コスロシャヒCEOの来日のタイミングは、岸田文雄・内閣総理大臣が国土交通大臣などに指示して、タクシー事業者にライドシェアの実施主体を限定を解除するための論点整理を5月中に規制改革推進会議に提出させ、6月に閣議決定する骨太の方針にライドシェア解禁を盛り込み、そして秋の臨時国会にライドシェア新法を上程するなど、全面解禁に向けて舵を切ろうとしている真っ只中のタイミングである。
本紙前々号の本欄で、「解禁派3人組の軌を一にしたライドシェアに関する言動は、(略)利権を見越した組織、団体による大きな推進圧力がその背景」と問題提起し、その推進圧力が”ライドシェア大国“であるアメリカに他ならないことを、今回の非公開会談が裏付けているかのようである。
アメリカVSニッポンの関係は、戦勝国VS敗戦国による“占領統治”は言い過ぎとしても、色濃く当時の成り行きが継続しているのは周知の事実。沖縄における在日米軍の過大な存在をはじめ、首都東京の広大な空域の管制権を在日米軍が掌握している”横田空域“の存在による、日本の自衛隊機から民間航空機まで在日米軍の許可無しには飛行できないという、首都上空の管制権=国家主権を揺るがす問題まで散見されるのが実態である。「米国がくしゃみをしたら日本が風邪をひく」と日本経済が揶揄されたが、政治的にも制度政策立案の段階でアメリカ政権中枢の意向が色濃く反映されて来たと言われる。日本の戦後史を振り返る時、安全保障と国家統治は、占領時からの延長線上でアメリカ頼みが根強く存在、継続されているといえる。

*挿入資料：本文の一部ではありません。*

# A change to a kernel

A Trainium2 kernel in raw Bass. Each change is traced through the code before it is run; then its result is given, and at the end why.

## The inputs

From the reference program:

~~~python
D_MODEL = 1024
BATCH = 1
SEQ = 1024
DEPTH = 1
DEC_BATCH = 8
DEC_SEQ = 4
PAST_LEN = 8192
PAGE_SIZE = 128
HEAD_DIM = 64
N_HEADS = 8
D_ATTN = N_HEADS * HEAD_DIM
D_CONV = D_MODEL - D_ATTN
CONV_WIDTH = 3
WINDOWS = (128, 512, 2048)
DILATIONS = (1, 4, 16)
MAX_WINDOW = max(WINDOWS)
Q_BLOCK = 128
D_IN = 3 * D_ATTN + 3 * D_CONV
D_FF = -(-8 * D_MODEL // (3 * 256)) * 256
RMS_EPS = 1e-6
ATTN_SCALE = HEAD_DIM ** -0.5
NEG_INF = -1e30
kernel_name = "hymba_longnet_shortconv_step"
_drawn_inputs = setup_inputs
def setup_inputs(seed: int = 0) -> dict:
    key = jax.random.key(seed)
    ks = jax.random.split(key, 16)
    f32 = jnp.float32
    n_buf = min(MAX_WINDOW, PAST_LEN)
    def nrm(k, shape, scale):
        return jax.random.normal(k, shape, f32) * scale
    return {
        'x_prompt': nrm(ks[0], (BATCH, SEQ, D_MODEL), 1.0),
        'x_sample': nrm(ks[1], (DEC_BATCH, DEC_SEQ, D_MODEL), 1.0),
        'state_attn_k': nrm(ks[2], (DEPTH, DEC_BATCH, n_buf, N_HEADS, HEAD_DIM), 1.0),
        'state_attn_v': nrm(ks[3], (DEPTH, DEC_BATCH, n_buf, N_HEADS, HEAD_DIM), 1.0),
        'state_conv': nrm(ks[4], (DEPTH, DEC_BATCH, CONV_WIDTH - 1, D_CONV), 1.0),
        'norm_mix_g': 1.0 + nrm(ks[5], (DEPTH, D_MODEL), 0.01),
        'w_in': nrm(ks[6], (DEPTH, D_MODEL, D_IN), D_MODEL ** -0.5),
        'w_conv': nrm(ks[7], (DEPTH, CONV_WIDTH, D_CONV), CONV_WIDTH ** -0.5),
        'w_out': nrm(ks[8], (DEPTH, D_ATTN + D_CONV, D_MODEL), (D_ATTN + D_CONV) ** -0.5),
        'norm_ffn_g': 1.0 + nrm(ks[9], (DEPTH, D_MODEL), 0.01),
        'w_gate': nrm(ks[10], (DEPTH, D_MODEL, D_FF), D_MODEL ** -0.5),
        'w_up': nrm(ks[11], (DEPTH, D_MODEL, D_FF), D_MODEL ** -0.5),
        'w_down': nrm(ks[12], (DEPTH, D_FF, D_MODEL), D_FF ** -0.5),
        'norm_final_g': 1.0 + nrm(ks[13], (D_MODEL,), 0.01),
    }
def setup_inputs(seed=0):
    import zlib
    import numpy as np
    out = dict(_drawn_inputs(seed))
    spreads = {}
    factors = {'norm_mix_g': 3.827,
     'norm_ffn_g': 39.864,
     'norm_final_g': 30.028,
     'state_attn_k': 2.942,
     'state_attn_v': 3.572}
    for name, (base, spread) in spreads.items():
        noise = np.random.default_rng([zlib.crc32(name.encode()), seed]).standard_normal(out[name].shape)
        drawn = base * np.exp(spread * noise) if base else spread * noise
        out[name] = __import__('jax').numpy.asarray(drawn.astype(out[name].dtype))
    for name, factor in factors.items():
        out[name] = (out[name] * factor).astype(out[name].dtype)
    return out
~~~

岸田総理や自民党の茂木敏充幹事長らも解禁派3人組と軌を一にしていることは、アメリカの政権中枢の意向に政権与党の自民党が忖度している、というのが、このところのライドシェア解禁を巡る狂騒ぶりを表しているといえまいか。既にタクシー不足は、回復傾向を示している。引き続きライドシェア全面解禁の断固阻止に細心の警戒を怠ってはならない。